Every line with the string "between" in it belongs in your answer, so copy them all from the data.

**** Material for this exercise ****

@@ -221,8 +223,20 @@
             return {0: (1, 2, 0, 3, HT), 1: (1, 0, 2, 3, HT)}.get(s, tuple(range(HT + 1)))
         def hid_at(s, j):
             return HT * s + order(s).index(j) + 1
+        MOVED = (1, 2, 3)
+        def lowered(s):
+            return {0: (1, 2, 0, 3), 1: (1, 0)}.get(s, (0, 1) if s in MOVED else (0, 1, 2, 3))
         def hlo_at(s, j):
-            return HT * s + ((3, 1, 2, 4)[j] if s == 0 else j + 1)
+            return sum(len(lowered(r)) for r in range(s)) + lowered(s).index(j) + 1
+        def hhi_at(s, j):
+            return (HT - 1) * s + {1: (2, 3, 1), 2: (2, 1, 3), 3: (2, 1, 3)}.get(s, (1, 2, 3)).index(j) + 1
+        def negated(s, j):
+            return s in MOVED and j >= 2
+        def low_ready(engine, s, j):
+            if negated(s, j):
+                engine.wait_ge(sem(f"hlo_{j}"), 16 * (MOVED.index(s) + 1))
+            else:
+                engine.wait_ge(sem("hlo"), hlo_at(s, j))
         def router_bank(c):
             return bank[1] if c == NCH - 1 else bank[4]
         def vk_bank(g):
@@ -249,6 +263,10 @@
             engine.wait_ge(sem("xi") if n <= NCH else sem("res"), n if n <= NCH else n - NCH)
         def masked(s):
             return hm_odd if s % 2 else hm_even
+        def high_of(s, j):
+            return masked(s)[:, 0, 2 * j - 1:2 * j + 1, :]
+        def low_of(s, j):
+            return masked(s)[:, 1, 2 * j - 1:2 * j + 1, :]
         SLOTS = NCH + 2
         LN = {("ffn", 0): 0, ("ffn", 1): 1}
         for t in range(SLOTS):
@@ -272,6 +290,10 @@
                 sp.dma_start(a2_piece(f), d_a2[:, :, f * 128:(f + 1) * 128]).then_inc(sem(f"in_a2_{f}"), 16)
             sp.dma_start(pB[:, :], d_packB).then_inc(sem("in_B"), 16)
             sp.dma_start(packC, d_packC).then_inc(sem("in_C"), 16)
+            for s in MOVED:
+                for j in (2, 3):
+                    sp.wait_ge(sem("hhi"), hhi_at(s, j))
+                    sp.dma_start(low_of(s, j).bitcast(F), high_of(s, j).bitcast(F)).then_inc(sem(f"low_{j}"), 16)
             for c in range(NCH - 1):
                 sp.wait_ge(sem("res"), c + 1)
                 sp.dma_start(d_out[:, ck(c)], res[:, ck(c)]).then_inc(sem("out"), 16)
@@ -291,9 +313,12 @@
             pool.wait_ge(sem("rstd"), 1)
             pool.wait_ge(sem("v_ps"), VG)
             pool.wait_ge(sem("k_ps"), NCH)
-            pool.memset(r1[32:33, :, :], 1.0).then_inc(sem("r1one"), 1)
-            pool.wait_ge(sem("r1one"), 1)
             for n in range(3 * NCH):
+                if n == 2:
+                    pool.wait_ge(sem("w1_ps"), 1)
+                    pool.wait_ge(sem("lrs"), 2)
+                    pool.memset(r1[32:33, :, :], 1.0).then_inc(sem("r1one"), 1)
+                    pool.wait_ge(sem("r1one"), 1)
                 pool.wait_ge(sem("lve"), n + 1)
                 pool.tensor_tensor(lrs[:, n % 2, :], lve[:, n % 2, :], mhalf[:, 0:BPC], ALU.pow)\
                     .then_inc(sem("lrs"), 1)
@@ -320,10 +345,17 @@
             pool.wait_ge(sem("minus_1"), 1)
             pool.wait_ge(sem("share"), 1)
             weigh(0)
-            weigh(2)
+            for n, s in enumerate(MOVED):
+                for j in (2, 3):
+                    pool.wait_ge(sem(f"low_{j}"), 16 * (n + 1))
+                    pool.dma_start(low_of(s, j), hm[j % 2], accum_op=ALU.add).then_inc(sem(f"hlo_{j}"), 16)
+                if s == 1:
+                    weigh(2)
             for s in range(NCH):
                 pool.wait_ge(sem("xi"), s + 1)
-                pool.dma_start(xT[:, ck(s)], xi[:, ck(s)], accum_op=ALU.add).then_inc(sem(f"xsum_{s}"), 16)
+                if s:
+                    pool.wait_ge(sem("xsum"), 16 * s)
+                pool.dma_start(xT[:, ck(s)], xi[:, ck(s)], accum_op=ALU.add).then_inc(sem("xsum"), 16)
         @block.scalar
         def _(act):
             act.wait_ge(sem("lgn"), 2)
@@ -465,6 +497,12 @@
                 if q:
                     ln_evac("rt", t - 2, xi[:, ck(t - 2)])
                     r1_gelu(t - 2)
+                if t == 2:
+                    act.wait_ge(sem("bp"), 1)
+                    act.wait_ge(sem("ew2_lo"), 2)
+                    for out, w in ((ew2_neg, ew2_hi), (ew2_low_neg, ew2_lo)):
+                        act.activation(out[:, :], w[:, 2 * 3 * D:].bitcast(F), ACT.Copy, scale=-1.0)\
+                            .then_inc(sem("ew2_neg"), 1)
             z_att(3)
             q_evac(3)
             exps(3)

****
**** Material for this exercise ****

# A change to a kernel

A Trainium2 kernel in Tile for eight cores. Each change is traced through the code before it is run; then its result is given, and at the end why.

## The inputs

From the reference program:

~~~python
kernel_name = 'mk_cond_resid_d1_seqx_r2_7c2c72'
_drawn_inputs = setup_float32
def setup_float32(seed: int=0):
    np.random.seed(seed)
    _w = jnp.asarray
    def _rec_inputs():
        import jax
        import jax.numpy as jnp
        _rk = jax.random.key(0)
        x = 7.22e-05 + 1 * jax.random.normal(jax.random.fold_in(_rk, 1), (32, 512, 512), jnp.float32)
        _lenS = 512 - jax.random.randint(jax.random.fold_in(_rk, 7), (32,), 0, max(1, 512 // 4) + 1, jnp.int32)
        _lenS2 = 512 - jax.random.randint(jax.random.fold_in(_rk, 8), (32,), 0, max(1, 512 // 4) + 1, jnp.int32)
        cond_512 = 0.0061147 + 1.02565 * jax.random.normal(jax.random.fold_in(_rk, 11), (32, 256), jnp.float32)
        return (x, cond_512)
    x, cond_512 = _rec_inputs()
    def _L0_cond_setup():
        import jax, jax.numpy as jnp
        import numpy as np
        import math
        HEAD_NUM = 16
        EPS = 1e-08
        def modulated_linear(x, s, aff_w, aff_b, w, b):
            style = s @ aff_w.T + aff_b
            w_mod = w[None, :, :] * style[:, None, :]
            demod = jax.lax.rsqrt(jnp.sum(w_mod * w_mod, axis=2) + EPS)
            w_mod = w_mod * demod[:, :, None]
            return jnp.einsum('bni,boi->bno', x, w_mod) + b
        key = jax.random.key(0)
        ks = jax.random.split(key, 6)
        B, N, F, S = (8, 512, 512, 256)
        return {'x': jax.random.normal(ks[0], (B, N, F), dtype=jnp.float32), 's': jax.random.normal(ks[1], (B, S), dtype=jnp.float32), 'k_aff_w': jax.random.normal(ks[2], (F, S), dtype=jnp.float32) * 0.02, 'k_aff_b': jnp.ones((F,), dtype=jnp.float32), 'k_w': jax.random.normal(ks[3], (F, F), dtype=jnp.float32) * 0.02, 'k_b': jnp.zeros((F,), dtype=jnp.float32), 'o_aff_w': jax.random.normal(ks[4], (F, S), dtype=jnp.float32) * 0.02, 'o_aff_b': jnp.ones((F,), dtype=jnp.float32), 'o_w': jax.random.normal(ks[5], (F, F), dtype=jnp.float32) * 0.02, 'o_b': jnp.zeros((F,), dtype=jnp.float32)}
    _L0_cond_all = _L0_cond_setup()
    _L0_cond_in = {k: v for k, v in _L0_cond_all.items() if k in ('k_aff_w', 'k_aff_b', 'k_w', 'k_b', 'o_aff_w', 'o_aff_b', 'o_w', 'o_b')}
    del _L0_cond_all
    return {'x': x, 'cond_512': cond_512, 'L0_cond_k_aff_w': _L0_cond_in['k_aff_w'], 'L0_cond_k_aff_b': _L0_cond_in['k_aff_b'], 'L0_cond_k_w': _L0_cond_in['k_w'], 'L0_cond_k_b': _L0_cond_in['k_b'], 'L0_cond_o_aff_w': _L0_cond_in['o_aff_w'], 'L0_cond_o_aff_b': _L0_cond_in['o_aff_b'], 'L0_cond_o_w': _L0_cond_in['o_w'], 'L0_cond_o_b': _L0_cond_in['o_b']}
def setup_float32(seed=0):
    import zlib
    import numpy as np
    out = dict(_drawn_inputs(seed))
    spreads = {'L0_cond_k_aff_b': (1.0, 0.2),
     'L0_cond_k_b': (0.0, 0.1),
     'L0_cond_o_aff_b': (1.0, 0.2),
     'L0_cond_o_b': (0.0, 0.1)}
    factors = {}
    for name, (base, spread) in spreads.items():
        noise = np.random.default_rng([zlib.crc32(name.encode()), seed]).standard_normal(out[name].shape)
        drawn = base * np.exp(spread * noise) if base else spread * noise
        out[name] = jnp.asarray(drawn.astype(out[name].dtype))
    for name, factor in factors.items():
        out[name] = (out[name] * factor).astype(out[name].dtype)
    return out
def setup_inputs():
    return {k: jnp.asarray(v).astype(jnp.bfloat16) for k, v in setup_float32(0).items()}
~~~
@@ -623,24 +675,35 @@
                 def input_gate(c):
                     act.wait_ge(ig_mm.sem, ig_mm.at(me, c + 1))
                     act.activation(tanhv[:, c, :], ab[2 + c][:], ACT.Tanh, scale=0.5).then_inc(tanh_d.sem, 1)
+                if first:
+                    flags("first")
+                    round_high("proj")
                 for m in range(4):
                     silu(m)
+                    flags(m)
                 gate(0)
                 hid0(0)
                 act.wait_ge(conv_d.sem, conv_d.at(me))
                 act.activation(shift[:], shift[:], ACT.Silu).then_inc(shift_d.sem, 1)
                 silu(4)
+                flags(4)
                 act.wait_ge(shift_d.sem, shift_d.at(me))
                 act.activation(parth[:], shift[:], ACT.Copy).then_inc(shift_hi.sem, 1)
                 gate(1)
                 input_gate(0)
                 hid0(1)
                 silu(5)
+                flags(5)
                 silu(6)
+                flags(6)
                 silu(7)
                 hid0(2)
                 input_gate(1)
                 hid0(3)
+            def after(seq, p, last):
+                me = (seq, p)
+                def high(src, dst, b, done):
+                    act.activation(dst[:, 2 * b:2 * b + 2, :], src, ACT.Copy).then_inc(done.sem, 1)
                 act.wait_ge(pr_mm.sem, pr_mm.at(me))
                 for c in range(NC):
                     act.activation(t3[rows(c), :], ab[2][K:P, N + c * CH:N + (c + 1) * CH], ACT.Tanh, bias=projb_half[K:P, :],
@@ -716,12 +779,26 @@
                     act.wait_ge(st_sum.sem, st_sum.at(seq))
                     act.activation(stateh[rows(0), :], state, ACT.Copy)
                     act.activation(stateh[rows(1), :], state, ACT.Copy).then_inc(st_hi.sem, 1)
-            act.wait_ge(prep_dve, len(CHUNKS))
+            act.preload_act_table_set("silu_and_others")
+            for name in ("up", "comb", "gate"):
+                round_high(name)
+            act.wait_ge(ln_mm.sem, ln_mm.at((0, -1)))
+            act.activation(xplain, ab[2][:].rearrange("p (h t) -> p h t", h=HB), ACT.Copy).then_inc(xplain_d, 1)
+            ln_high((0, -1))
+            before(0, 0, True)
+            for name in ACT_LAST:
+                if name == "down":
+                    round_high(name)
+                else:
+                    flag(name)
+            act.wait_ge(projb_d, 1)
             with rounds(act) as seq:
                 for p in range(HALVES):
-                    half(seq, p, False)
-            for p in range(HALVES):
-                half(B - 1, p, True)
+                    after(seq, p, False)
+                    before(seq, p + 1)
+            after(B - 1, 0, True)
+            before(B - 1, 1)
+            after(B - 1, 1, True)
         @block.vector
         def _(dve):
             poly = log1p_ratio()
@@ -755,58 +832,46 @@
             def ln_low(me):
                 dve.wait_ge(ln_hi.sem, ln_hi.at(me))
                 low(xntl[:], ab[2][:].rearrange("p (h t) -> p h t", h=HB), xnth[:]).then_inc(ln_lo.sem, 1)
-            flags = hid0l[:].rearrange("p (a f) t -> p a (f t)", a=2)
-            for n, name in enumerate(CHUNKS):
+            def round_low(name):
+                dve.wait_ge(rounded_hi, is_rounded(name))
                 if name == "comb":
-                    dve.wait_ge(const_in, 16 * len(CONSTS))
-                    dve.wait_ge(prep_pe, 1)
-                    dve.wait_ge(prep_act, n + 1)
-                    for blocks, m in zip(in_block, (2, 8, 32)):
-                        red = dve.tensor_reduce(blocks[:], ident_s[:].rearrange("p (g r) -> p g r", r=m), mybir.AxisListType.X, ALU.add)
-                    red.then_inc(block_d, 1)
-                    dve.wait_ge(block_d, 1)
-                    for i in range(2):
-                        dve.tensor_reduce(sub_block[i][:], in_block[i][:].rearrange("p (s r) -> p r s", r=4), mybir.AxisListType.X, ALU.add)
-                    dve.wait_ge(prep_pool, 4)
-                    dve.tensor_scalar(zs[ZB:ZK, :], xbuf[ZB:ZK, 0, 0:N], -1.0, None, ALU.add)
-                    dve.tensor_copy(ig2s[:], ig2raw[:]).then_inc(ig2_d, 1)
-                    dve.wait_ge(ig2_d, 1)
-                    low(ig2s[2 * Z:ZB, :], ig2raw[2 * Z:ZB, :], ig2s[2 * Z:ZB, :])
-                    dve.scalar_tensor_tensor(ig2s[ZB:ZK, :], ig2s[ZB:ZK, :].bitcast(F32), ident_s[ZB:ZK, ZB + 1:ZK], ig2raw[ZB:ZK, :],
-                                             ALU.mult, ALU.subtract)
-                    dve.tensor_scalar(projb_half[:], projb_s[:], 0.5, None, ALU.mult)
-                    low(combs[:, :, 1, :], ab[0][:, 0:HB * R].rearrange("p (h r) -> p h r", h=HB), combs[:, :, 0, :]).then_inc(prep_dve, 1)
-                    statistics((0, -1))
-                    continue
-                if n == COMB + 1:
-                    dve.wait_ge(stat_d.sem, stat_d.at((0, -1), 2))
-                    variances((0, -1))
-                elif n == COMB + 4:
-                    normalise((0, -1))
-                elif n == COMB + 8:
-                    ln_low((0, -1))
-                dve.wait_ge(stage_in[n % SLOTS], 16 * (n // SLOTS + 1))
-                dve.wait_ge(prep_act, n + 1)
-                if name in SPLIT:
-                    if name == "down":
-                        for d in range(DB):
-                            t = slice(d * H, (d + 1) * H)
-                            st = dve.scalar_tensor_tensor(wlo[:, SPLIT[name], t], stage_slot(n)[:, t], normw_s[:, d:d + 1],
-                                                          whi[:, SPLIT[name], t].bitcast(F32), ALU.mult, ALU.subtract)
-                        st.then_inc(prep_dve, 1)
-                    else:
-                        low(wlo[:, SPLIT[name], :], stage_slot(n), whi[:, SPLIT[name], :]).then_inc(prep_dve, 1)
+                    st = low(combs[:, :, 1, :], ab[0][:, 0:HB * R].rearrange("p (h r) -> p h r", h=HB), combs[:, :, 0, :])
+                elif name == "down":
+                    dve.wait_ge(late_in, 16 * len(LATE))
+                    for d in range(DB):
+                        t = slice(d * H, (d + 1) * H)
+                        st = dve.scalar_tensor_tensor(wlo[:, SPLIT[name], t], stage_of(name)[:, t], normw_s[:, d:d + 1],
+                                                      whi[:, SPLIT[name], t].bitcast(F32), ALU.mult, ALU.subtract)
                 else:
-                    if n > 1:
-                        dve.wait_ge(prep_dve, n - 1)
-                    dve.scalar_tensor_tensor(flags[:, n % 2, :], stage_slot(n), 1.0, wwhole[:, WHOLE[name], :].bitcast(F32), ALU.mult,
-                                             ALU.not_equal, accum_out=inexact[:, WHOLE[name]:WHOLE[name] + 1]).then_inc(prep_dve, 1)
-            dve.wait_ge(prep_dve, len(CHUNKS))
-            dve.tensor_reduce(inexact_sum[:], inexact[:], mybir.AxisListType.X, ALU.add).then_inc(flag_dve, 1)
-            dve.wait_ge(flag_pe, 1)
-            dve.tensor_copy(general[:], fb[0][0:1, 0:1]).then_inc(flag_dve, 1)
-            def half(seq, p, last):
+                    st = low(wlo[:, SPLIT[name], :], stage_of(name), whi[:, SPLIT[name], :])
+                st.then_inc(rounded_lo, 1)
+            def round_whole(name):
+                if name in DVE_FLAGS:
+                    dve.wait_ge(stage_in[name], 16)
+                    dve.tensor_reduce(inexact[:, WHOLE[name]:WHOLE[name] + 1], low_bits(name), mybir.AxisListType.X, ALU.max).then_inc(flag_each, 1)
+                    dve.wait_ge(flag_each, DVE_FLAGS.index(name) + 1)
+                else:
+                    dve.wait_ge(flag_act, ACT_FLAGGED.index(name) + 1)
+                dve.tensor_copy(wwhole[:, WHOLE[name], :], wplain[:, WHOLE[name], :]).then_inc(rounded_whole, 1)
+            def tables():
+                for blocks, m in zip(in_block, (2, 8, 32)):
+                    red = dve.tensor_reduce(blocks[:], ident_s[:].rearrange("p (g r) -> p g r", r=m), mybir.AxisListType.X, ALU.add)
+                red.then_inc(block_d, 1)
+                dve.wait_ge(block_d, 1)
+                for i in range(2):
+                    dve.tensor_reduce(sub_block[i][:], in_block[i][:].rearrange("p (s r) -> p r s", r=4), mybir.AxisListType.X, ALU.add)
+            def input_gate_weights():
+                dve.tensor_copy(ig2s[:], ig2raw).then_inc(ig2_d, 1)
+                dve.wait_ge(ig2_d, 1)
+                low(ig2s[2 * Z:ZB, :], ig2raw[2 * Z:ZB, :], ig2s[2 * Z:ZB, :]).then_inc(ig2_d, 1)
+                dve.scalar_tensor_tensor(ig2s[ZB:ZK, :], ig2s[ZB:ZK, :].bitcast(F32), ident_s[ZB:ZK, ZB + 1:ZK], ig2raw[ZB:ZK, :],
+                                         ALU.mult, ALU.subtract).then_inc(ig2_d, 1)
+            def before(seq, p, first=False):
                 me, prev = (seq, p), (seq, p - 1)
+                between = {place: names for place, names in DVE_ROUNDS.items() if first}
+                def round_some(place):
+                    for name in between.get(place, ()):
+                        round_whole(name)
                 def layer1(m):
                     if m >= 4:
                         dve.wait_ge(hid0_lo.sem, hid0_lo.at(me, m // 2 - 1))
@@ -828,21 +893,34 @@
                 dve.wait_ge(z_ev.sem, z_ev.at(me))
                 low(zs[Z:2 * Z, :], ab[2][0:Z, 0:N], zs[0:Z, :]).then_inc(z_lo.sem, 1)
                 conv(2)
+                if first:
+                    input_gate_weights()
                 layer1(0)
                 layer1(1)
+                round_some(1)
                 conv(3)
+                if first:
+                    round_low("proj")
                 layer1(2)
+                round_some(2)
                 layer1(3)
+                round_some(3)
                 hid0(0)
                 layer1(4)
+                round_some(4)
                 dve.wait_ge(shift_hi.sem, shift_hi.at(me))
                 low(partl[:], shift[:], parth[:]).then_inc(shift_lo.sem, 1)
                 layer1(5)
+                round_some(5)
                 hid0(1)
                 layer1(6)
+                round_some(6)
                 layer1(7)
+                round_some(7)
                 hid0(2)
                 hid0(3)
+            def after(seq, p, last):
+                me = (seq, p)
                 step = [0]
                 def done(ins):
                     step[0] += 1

****

Output of the task:
+                between = {place: names for place, names in DVE_ROUNDS.items() if first}
+                    for name in between.get(place, ()):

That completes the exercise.